I put on a DVD of George Clooney’s film “Good Night and Good Luck” the other evening. Although 20 years old, it is just as relevant, if not more so, today.
It’’s the story of U.S. news reporter (radio, journalism and television), Edward R Murrow, who became world famous during World War II when he ran the European bureau for CBS, sometimes broadcasting from the stairs of London’s St. Martin in the Field Church as the Germans were bombing the city.
After the war, he moved to television and set the standard for reporting. The film is named after his sign-off line.
Murrow was excellent and trusted, but not always revered by his CBS employers because he dared to challenge those, especially in politics, who wanted to stifle free speech.
This was the era of Sen. Joseph McCarthy who tried to make a name for himself by viciously attacking anyone who had liberal ideas or had leanings that made them “a threat to the United States.” Morrow and other reporters were in his sights.
Among his targets were civil servants working in the State Department and all other government agencies, writers and all the professionals in Hollywood, from A-list actors down to the technicians.
The public interrogation began, “Are you now or have you ever been a member of the Communist Party.” Some of the witnesses admitted they had been in the past but renounced their ideology; others said they had never joined and some refused to answer. A lot of careers were ruined.
Once people realized that McCarthy and his ilk threatened their First Amendment rights, some of Hollywood ‘s best-known actors reacted. Henry Fonda, Humphrey Bogart and wife Lauren Bacall, Lucille Ball and others organized the Committee for the First Amendment. The battle between sides was engaged.
Murrow wanted to do an exposé on McCarthy, his tactics, and harm he was causing so many people. CBS executives stopped him because they were afraid of McCarthy and how they might lose their broadcasting license.
Eventually, Murrow prevailed, presented his exposé on the senator and there were sharp reactions from both liberals and conservatives.
Eventually McCarthy was censored by the Senate and went home to Wisconsin, where he soon died in disgrace. Murrow, the major TV networks and the right to continue exercising free speech prevailed.
This is a constant struggle on many fronts. All religions, including Christianity, have a set of beliefs. Those who subscribe to them are considered orthodox; those who do not are labeled heretics.
The same is true for scientists and, of course, in politics. Being a heretic can have serious repercussions. It is true of performing and visual arts as well.
When it comes to politics and the First Amendment, few things are more important yet divisive. In our country, it has split friends and family from the American Revolution through the Civil War, Reconstruction and on till now.
Some of us may not be joining family members this year for the holidays because of different views, and that’s just the way it is, as disappointing and miserable as it will be for those excluded.
There has been chatter about the U.S. becoming like Germany or Italy under dictators in the 1920s and’ 30s. We overlook the comparisons between now and the early 1950s. To do that is a mistake. None of us wants to be told by anyone what we may or may not read, the news we follow or anything else.
More important, we do not want to live in fear of those who accuse us of being a heretic. My sixth-grade teacher Mrs. Wilson had stacks of anti-Red pamphlets on a counter.
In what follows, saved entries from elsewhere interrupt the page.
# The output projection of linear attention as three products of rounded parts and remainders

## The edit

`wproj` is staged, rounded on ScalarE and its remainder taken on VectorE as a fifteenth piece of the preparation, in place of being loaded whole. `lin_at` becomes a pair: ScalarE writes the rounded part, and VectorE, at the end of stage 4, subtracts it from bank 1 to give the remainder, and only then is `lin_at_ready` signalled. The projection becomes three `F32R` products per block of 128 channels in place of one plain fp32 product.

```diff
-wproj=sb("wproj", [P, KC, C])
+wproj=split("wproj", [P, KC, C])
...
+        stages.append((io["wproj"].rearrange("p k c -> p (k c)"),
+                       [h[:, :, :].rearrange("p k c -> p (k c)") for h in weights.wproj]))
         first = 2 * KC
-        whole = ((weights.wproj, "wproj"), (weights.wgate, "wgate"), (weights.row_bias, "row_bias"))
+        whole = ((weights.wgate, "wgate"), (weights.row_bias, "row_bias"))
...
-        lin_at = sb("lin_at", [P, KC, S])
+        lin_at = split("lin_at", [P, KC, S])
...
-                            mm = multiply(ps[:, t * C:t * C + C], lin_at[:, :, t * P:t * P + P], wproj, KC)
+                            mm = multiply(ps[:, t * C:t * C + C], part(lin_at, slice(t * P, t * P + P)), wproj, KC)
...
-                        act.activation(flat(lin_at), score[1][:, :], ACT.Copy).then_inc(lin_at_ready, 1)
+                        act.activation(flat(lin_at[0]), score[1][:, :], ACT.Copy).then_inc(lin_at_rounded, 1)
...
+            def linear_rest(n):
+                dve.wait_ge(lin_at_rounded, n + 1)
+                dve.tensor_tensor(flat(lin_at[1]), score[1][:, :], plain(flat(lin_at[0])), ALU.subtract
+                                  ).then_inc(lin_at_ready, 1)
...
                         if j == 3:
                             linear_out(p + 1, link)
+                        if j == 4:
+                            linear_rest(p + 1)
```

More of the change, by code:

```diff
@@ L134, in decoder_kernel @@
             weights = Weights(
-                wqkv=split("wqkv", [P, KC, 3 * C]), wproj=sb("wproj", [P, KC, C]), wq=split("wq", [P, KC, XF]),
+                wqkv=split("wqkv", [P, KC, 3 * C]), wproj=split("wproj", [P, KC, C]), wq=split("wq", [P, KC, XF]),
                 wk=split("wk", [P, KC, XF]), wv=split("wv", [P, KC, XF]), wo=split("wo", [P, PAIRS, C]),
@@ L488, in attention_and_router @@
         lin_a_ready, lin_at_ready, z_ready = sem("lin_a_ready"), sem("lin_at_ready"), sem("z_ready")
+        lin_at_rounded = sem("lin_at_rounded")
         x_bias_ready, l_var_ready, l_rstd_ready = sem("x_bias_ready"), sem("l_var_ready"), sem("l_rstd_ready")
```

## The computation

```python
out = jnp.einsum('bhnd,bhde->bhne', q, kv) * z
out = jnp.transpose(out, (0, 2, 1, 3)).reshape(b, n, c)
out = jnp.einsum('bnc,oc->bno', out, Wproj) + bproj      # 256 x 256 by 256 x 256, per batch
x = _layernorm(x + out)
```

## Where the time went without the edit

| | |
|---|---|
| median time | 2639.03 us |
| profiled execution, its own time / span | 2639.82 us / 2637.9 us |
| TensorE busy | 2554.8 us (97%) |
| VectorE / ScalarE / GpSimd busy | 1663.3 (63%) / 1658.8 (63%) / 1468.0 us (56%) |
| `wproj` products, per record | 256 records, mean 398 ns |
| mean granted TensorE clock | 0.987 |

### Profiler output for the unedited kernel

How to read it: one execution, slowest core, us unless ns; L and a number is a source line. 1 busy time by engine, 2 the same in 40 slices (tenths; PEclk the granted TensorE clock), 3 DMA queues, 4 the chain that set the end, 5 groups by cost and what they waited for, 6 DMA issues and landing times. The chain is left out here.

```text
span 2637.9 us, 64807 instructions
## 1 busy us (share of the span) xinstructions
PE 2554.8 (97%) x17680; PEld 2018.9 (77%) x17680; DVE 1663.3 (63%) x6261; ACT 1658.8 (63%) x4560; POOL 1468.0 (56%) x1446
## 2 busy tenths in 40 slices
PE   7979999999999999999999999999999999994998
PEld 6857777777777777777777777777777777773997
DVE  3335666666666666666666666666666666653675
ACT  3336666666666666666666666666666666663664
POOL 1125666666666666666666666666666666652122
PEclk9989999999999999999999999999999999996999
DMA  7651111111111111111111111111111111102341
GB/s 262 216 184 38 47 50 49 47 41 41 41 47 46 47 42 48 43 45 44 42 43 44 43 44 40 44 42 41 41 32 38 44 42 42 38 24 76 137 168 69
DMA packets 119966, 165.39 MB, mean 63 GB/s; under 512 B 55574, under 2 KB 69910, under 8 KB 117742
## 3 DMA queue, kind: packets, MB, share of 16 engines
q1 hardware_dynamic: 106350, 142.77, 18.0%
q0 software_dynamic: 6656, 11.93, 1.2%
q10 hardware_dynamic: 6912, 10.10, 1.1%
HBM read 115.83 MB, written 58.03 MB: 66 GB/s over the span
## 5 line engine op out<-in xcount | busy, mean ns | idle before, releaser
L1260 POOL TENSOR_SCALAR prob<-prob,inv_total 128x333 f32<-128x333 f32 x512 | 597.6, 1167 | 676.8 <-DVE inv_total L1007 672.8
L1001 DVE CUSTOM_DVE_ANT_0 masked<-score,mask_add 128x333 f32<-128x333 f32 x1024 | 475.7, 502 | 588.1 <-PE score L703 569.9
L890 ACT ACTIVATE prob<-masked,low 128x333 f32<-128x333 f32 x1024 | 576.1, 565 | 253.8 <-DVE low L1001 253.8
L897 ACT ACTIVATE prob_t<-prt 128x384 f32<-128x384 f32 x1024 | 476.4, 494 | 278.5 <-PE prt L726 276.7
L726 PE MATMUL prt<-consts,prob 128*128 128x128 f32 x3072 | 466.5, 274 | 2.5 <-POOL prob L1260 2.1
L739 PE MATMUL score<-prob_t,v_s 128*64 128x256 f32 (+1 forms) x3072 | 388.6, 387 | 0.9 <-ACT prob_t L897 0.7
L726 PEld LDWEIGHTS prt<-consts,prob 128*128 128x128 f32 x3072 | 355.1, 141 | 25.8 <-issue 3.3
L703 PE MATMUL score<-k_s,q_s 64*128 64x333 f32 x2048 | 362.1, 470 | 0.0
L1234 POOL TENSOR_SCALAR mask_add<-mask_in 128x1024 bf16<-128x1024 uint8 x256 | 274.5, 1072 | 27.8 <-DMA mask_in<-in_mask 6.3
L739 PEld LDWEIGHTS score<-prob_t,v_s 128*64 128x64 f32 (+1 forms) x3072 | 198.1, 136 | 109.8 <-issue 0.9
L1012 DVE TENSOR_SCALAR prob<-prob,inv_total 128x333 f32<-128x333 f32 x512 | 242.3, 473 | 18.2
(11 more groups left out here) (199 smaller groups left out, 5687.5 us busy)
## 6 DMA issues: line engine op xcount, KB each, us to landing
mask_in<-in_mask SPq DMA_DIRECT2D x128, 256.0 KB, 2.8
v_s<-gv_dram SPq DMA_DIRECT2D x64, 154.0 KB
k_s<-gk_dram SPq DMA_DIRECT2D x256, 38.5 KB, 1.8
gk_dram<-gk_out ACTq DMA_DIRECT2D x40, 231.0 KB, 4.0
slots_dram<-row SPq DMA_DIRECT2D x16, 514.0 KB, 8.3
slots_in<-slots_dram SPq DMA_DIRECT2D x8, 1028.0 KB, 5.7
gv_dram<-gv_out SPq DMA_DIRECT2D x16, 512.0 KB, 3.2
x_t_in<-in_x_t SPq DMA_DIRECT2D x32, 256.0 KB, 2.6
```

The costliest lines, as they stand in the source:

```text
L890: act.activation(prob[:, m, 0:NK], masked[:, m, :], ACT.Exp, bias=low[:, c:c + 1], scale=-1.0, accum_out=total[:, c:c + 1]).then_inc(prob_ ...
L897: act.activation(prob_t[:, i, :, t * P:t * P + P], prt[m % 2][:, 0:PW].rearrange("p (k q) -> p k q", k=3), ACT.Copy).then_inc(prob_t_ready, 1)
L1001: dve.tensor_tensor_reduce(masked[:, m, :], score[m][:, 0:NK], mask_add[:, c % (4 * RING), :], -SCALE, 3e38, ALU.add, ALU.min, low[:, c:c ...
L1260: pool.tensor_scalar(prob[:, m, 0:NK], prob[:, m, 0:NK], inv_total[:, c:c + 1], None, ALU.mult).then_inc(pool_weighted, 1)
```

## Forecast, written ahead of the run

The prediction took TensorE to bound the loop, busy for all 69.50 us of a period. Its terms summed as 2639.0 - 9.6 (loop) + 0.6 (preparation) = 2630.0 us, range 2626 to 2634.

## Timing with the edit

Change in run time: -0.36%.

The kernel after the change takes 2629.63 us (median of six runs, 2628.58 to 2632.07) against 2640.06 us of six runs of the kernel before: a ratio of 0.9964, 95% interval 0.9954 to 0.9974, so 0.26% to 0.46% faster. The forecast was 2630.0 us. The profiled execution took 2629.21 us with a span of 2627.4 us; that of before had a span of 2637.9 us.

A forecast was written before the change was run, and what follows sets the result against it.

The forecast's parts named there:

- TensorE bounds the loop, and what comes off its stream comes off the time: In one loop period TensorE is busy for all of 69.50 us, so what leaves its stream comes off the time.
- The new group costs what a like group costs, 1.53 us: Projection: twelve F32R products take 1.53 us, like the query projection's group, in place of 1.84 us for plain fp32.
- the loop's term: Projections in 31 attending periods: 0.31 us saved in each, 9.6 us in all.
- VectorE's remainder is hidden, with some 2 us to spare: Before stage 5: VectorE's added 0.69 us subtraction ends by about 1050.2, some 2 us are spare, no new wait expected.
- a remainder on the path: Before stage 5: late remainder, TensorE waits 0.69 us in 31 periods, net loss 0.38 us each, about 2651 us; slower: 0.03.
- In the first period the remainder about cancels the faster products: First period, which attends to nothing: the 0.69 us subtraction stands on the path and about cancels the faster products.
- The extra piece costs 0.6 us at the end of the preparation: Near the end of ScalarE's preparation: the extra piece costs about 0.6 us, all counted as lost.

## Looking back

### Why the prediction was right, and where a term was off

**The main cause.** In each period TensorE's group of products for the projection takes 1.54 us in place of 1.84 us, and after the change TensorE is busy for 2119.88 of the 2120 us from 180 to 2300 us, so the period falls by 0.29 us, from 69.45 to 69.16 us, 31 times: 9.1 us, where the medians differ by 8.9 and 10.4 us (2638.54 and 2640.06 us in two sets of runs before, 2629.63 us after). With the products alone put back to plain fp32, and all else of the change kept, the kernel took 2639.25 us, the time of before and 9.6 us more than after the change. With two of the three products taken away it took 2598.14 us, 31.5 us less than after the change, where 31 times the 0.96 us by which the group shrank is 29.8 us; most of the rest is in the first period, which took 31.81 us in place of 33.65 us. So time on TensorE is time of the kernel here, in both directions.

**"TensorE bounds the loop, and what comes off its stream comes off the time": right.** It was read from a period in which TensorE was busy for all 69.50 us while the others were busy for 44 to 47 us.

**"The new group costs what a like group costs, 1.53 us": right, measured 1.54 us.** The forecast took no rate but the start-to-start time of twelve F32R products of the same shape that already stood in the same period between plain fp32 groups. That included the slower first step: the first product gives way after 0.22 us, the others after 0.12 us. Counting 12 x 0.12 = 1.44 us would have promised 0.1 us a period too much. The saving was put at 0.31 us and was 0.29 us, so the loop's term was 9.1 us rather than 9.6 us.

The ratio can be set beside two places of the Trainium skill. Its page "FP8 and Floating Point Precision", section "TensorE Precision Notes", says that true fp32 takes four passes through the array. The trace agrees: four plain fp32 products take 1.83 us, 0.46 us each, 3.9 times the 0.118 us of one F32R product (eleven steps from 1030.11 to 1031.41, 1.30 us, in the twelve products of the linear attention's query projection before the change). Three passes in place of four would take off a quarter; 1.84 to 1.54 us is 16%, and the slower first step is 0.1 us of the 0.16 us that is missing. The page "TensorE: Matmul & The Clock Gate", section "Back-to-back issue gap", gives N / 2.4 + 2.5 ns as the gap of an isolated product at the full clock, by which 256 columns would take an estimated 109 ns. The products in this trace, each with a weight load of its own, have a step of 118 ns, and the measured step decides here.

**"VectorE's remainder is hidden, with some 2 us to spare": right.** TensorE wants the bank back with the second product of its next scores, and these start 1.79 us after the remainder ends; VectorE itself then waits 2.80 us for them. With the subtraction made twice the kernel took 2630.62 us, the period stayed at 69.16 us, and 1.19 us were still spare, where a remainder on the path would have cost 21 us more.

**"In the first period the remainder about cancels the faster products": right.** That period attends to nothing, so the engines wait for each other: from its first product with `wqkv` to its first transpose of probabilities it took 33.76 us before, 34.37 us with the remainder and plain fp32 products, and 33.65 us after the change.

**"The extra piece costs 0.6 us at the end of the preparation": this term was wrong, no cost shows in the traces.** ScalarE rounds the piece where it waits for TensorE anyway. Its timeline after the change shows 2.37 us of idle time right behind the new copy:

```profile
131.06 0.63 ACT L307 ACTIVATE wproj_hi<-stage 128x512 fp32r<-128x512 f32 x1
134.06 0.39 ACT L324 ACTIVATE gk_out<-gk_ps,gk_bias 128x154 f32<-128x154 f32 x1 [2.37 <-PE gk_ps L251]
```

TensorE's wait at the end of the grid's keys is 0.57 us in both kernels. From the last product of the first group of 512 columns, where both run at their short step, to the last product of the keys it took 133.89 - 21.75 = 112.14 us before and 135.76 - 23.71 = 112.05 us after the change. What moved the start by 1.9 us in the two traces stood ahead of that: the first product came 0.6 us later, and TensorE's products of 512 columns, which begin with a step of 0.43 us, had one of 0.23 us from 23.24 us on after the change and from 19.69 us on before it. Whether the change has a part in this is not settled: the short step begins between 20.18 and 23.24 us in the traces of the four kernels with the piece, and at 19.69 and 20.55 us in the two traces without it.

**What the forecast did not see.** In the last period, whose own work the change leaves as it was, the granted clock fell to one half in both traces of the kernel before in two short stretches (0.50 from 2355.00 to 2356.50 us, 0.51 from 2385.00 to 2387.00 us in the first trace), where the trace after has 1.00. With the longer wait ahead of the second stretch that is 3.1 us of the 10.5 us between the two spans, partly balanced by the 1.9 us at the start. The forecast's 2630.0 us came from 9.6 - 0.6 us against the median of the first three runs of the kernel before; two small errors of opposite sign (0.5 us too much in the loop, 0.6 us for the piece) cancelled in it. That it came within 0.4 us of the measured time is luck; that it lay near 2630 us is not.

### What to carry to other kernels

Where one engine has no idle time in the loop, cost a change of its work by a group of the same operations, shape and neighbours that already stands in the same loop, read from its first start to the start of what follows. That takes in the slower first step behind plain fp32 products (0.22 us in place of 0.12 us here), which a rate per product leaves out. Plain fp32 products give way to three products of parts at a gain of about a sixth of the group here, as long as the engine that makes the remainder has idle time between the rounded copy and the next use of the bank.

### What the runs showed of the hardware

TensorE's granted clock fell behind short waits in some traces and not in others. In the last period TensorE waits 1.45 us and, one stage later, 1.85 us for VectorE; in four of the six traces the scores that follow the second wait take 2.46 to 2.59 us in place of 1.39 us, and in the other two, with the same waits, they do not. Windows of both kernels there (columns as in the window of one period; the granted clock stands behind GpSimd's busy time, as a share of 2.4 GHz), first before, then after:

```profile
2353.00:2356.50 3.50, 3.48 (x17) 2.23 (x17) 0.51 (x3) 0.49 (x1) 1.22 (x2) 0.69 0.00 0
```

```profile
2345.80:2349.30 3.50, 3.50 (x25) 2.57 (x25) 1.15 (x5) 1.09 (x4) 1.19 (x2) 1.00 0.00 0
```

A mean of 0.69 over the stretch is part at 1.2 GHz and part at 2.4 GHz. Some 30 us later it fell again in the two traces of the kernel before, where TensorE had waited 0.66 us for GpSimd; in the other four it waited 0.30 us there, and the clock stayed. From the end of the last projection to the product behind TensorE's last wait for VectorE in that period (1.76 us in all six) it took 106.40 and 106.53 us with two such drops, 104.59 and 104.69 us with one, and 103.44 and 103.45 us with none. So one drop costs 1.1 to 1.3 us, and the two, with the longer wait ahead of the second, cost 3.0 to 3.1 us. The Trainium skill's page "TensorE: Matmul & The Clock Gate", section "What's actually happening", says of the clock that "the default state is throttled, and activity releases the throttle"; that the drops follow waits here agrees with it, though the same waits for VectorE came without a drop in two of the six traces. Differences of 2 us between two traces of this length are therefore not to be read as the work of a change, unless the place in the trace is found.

We were to take them home, read them and could get extra credit for doing so.
On Mondays, she asked if our parents had read the pamphlets. They were provided by the far-right John Birch Society who were trying to outlaw chlorine in our water.
The extra credit was a bright shiny sticky star. Mine was red, although at the time I didn’t see the irony in earning a red star for reading anti-communist propaganda.
I think Mrs. Wilson lived in fear of the JBS, PTA and other self-appointed watchdogs over our morals and politics. Like the made-up characters in the pamphlets, she was worried that a student might say something bad about her to their parents, or a parent might snitch on her to one of the local groups.
All of which explains why Henry Fonda’s daughter Jane and many more Hollywood actors and directors, journalists and others have joined the relaunching of the Committee for the First Amendment.
Members of the Continental Congress and] delegates to the Constitutional Convention were never a bunch of well-behaved choir boys waiting to have tea with a bishop. Almost every administration has had its own opponents. Every public policy decision was popular among some and opposed by others.
First Amendment rights came until attack from 1917 to 1920 during the Red Scare when Attorney General Mitchell Palmer tried to deprive anyone who did not agree with him of their rights. The second Red Scare came under the auspices of McCarthy and an assortment of organizations. Some believe it happened again when there was a push against those who disagreed with the government’s Covid-19 mandates.
And once this episode comes to an end, assuming we haven’t tossed away our democracy, it will happen again sometime in the future. It is a ceaseless but important battle to win if we are going to keep our form of government.